Причины бушевавшего вокруг ужаса, убивавшего Блока, он сам определил со свойственной ему безжалостностью мысли:

«Под игом насилия человеческая совесть умолкает; тогда человек замыкается в старом; чем наглей насилие, тем прочнее замыкается человек в старом. Так случилось с Европой под игом войны, с Россией – ныне»[52].

Это было написано 24 декабря 1920 года. Блок понял, что прорыва в новое бытие не получилось. И причиной катастрофы оказалось наглое насилие как главное средство переустройства мира… Совесть оказалась просто не нужна.

И если Сергея Петровича Мельгунова, летописца высокого мужества, о котором исследователи его трудов писали:

«Главной заботой С. П. Мельгунова-историка были факты, установление фактической канвы событий, выяснение – что произошло на самом деле, а что является лишь воображением современников»[53],

или:

«В своих суждениях был мужественен и независим – даже тогда, когда приходил к выводам, не соответствовавшим его собственным настроениям или поведению»[54],

если даже этого несгибаемого человека уже в 1923 году воспоминания о кровавых бесчинствах приводили в ослепляющую ярость, то легко представить себе, как воспринимали красный террор люди с более уязвимой психикой и гуманистическими по преимуществу моральными установками – Ахматова, Мандельштам, Пастернак…

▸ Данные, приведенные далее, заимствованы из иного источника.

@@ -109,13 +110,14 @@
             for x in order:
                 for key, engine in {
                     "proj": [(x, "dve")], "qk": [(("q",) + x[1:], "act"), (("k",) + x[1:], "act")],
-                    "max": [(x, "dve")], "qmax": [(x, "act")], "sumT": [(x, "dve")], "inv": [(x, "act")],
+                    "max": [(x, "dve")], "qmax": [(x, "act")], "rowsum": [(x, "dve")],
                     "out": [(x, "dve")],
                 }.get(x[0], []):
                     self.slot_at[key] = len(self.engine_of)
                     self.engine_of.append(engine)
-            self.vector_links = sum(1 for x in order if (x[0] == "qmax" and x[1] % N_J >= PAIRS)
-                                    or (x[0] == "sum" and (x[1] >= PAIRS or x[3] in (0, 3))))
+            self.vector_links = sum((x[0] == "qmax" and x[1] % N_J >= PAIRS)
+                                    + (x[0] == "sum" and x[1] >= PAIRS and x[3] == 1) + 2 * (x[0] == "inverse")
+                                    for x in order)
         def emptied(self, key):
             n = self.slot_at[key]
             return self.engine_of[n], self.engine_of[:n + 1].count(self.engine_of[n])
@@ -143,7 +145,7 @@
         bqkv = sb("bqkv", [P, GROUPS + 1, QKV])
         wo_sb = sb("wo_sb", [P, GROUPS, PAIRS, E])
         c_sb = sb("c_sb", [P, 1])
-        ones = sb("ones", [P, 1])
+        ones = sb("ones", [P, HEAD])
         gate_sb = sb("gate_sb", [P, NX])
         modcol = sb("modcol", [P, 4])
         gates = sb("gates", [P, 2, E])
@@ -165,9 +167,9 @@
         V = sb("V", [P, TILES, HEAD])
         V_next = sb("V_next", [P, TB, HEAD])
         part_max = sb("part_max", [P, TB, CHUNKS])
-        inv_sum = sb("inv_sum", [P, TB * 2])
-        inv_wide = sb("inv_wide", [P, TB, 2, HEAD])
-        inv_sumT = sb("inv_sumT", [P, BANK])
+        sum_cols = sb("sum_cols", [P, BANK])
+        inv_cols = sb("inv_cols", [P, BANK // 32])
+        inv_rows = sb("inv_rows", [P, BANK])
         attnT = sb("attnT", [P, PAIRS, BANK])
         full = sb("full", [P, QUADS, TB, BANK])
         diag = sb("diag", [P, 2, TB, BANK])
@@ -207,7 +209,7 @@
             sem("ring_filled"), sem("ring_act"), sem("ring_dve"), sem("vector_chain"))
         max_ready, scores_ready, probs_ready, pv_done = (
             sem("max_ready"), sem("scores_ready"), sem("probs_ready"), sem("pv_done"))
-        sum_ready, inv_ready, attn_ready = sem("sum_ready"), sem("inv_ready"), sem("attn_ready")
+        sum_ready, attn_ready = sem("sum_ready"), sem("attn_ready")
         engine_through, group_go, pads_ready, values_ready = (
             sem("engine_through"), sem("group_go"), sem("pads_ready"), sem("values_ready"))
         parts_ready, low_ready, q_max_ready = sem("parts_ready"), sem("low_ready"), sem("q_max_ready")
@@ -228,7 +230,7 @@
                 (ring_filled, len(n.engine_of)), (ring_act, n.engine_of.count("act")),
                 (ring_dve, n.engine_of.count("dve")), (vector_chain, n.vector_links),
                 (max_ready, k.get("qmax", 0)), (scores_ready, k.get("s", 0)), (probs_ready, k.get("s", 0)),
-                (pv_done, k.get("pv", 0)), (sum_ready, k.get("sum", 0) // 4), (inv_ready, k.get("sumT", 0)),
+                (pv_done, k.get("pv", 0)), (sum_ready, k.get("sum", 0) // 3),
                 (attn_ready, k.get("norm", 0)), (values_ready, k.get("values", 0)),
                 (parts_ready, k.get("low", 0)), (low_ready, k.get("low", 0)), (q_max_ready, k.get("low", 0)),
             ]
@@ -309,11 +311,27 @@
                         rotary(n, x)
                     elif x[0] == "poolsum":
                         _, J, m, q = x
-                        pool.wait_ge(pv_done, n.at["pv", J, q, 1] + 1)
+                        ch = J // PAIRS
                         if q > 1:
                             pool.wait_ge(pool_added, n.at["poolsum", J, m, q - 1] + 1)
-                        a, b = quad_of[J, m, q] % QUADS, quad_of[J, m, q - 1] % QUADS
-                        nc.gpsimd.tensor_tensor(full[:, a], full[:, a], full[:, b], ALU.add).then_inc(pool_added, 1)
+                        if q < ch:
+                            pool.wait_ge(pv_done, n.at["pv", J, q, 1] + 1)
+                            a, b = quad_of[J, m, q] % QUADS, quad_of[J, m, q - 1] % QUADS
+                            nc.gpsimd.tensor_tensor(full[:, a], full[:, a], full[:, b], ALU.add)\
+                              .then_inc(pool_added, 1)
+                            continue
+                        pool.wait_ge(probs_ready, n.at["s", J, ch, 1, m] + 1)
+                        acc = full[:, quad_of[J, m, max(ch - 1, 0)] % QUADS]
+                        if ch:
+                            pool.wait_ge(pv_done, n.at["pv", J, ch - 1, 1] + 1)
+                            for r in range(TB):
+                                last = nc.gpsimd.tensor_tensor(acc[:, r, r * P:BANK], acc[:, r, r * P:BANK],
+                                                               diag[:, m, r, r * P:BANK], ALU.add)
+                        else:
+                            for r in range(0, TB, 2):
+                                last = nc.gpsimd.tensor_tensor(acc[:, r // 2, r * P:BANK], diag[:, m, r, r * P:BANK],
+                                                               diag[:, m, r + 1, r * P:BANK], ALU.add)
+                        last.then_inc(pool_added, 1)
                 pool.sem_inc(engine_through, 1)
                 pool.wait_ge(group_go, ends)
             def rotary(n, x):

Проблемы тут вставали и в самом деле отнюдь не только юридические. Происходил распад естественных человеческих представлений, на которых веками держалась этика и которые пронизывали всю русскую литературу.

Кровавое разрушение основ человеческих взаимоотношений, неприемлемое для Ахматовой, Мандельштама, Пастернака, мыслители того же либерально-гуманитарного круга не только отрицали, но и анализировали в плане этики как раздела философии.

Разумеется, для либерально-гуманитарной интеллигенции вставал вопрос не только о цене социального переустройства, принципиальную справедливость которого они признавали, но и о последствиях применяемых способов для жизни человеческого духа.